Introduction
In the field of Alzheimer’s research, there are currently two contesting debates towards the causation of this hindering disease. The first, also known as the amyloid cascade theory, correlates the onset of Alzheimer’s to the deposition of an abnormal protein called amyloid-beta (Aβ) and stands as the most studied explanation of AD [
1]. Those who support this viewpoint have been known as “baptists.”
The second competing hypothesis, which is slowly gaining more attention, associates the onset of Alzheimer’s disease instead to fibrillary tangles called tau protein. Scientists in support of this theory, the “tauists,” are attempting to target and block tau hyperphosphorylation in Alzheimer’s patients in hopes of relieving the negative consequences of the disease.

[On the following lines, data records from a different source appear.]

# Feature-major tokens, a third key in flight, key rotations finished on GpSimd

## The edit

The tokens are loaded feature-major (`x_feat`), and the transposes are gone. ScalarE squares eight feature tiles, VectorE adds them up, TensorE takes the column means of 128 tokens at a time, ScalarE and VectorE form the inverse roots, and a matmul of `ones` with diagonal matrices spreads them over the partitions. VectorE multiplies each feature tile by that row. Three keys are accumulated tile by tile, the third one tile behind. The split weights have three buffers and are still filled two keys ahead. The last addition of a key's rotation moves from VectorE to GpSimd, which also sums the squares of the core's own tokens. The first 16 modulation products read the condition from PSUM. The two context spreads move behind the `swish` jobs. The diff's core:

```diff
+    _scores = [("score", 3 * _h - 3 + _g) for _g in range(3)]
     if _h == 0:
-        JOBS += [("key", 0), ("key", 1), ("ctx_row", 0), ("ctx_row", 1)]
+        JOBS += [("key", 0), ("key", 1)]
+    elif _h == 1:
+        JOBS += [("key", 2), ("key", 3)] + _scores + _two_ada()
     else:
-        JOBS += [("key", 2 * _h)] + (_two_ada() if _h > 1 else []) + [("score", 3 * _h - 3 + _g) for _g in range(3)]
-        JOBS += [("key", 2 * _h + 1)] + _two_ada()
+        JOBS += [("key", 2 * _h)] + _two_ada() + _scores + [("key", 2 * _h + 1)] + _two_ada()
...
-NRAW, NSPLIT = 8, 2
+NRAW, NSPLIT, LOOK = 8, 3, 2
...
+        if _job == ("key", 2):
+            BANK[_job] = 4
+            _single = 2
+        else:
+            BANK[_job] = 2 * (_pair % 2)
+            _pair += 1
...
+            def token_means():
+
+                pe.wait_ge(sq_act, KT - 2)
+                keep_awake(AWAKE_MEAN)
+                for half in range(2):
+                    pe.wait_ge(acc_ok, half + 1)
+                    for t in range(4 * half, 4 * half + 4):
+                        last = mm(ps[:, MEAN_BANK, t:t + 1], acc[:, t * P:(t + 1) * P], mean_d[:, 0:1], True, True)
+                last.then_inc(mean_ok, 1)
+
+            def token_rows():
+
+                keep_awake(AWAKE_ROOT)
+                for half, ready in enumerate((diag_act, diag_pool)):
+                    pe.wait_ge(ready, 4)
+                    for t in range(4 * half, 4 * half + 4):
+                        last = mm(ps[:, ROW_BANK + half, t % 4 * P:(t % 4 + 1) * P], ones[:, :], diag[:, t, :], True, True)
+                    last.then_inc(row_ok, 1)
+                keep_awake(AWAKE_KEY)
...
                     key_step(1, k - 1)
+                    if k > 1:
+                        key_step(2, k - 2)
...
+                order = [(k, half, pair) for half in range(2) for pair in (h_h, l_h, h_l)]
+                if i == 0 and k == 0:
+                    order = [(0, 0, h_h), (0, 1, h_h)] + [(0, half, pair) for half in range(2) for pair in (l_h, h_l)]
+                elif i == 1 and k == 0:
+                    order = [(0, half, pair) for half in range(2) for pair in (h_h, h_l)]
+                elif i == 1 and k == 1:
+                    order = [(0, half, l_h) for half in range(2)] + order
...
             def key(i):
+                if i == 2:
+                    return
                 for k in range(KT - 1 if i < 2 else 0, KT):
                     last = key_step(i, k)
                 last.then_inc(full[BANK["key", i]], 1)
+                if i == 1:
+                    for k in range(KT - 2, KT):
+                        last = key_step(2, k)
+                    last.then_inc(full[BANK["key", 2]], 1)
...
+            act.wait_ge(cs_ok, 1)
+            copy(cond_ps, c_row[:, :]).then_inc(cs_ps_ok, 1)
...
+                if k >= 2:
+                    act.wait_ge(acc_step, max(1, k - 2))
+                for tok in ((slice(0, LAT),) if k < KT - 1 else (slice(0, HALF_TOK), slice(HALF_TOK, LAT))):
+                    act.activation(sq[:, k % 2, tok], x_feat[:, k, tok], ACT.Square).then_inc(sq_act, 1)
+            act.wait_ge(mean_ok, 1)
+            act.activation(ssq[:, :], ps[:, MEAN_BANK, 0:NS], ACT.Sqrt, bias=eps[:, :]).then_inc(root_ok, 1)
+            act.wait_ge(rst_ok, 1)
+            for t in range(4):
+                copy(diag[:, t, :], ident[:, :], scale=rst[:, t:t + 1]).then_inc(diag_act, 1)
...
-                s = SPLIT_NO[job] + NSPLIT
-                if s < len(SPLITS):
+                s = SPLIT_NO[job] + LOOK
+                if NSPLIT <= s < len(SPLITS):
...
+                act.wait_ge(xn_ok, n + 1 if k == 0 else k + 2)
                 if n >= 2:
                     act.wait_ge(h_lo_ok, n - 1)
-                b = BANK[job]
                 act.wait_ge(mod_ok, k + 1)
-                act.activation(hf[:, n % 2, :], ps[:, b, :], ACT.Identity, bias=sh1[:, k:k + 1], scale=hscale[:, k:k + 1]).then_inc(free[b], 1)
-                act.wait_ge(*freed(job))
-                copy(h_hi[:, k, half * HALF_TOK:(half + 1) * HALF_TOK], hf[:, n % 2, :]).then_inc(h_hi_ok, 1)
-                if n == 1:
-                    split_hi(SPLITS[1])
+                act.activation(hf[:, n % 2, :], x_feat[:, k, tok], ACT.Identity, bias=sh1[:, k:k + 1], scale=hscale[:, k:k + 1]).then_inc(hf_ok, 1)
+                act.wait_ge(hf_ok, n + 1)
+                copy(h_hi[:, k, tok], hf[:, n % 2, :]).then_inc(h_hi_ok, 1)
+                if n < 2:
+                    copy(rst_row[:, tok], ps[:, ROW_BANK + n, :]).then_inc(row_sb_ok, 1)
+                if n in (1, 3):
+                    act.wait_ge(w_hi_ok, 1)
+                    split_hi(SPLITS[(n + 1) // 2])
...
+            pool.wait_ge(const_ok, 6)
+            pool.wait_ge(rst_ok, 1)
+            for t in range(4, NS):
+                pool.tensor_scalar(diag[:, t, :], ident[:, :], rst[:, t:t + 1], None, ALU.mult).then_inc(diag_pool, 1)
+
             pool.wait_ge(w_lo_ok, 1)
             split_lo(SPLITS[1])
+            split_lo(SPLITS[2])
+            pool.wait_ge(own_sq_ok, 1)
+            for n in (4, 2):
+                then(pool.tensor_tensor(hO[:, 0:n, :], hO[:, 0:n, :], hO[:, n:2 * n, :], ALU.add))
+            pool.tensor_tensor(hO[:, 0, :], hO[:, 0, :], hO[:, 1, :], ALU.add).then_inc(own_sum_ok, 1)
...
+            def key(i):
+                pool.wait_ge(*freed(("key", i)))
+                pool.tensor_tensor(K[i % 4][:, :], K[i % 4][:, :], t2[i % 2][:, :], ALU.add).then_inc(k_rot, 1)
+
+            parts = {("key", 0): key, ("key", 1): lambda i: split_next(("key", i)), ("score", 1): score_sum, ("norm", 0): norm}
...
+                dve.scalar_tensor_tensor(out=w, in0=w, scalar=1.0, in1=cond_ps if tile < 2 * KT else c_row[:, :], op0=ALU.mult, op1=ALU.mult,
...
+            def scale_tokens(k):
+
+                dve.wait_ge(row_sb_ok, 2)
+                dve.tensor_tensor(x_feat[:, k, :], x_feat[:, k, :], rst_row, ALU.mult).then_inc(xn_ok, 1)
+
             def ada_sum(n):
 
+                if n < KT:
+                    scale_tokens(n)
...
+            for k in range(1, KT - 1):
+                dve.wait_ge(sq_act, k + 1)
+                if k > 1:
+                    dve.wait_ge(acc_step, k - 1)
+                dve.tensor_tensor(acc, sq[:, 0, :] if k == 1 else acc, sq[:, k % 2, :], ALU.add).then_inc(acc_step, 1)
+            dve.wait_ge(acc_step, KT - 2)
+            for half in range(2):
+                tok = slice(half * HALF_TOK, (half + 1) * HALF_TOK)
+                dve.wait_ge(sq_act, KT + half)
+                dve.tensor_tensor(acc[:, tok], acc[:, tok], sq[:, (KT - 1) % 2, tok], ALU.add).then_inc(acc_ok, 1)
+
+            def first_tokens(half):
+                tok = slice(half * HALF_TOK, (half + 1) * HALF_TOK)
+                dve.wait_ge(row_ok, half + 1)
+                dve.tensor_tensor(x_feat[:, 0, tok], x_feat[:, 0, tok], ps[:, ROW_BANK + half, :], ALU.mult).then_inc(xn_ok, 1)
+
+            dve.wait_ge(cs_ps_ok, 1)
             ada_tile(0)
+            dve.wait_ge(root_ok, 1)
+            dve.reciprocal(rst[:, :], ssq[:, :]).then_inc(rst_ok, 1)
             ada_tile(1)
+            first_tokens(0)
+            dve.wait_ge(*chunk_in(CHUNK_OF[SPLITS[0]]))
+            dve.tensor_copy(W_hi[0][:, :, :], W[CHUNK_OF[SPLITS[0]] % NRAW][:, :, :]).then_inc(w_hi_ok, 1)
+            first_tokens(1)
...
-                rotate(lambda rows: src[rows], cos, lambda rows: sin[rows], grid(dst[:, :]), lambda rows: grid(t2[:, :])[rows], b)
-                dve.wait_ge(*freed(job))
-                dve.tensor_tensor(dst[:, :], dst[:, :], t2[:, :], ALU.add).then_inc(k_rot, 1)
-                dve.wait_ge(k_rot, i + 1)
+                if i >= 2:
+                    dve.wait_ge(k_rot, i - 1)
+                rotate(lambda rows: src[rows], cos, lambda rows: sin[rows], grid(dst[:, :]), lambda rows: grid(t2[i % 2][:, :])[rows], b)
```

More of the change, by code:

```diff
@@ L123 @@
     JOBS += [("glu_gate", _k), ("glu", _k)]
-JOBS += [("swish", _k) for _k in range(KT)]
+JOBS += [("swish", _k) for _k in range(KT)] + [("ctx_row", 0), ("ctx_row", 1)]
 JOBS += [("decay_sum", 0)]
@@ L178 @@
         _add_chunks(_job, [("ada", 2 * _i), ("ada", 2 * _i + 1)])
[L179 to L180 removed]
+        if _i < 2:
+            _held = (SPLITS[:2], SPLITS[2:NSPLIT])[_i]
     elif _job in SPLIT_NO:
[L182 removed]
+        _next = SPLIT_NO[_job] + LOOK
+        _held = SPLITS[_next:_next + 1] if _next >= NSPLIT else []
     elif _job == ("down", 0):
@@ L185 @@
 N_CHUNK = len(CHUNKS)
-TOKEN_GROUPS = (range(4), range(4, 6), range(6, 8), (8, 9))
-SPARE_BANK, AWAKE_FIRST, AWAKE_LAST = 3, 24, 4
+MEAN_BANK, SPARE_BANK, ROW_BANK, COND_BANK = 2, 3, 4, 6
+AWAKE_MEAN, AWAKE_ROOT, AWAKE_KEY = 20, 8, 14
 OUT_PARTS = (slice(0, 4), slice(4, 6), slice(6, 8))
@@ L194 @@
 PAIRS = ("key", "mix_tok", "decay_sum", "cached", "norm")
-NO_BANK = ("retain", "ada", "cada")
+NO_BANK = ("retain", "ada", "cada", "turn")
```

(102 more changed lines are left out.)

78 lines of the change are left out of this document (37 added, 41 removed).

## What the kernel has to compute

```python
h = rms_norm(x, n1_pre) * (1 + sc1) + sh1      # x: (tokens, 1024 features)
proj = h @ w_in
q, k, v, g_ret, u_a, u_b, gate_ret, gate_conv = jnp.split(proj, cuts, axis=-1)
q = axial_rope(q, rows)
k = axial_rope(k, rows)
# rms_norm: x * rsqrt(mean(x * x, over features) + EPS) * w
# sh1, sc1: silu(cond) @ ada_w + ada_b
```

New innovations, taking into account both perspectives, are changing the field of Alzheimer’s research. Whereas before scientific endeavors sought to target the disease in its later stages, now a more preventative approach is being undertaken in hopes of stopping the onset of the disease altogether. In support of either theory of AD, there is an overwhelming consensus that Alzheimer’s disease can exist in two distinct forms. These dichotomous variants consist of the more common late-onset Alzheimer’s (LOAD) and a more genetic form called early-onset Alzheimer’s (EOAD). Current research seeks to target either form in its earliest stages, even before the very first symptomatic signs of deterioration appear [
2].
The major risks for developing LOAD are the APOE ε4 gene and aging. Individuals carrying both alleles of this gene, as opposed to those who have the ε3 alleles, have a 50 % greater risk of developing the disease [
3,
4]. Researchers are also aware that individuals carrying both ε2 alleles have a 50 % reduced risk of ever contracting Alzheimer’s [
3,
4]. There are, however, other non-genetic predispositions towards the development of AD. These risk factors include various environmental or epigenetic stimulants like decreased hippocampal volume, being amyloid positive, or having a CSF marker for AD such as low CSF Aβ and increased/phosphorylated tau protein [
2]. We also now recognize that there may be several stages of the disease even before the development of AD is evident. Amyloid plaques may be seen in the brains of 20–30 % of normal older individuals through PET imaging and yet it may take years between an abnormal test and the development of AD [
5]. Evidence such as this confirms the existence of a pre-clinical form of AD called mild cognitive impairment (MCI). Slowly, the analysis of these abnormal CSF levels along with the evolving use of PET imaging scans to detect amyloid plaques are beginning to constitute the bio-markers for the clinical diagnosis of MCI due to AD and thus helping to provide the answers needed to halt the onset of dementia in patients.
Current Research
Although medical treatment will be an important component of AD management in the future, there are several encouraging trends towards early preventative measures to reduce the incidence of AD. Simple lifestyle changes such as 20 min of daily exercise, a Mediterranean diet, and early diagnosis and treatment of diabetes concurrent with low cholesterol levels all help decrease the risk of AD. Keeping the brain mentally active with tasks such as learning new languages, increased social interaction, and other complex learning processes have also been found to be essential remedies, which could aid in the prevention of Alzheimer’s disease.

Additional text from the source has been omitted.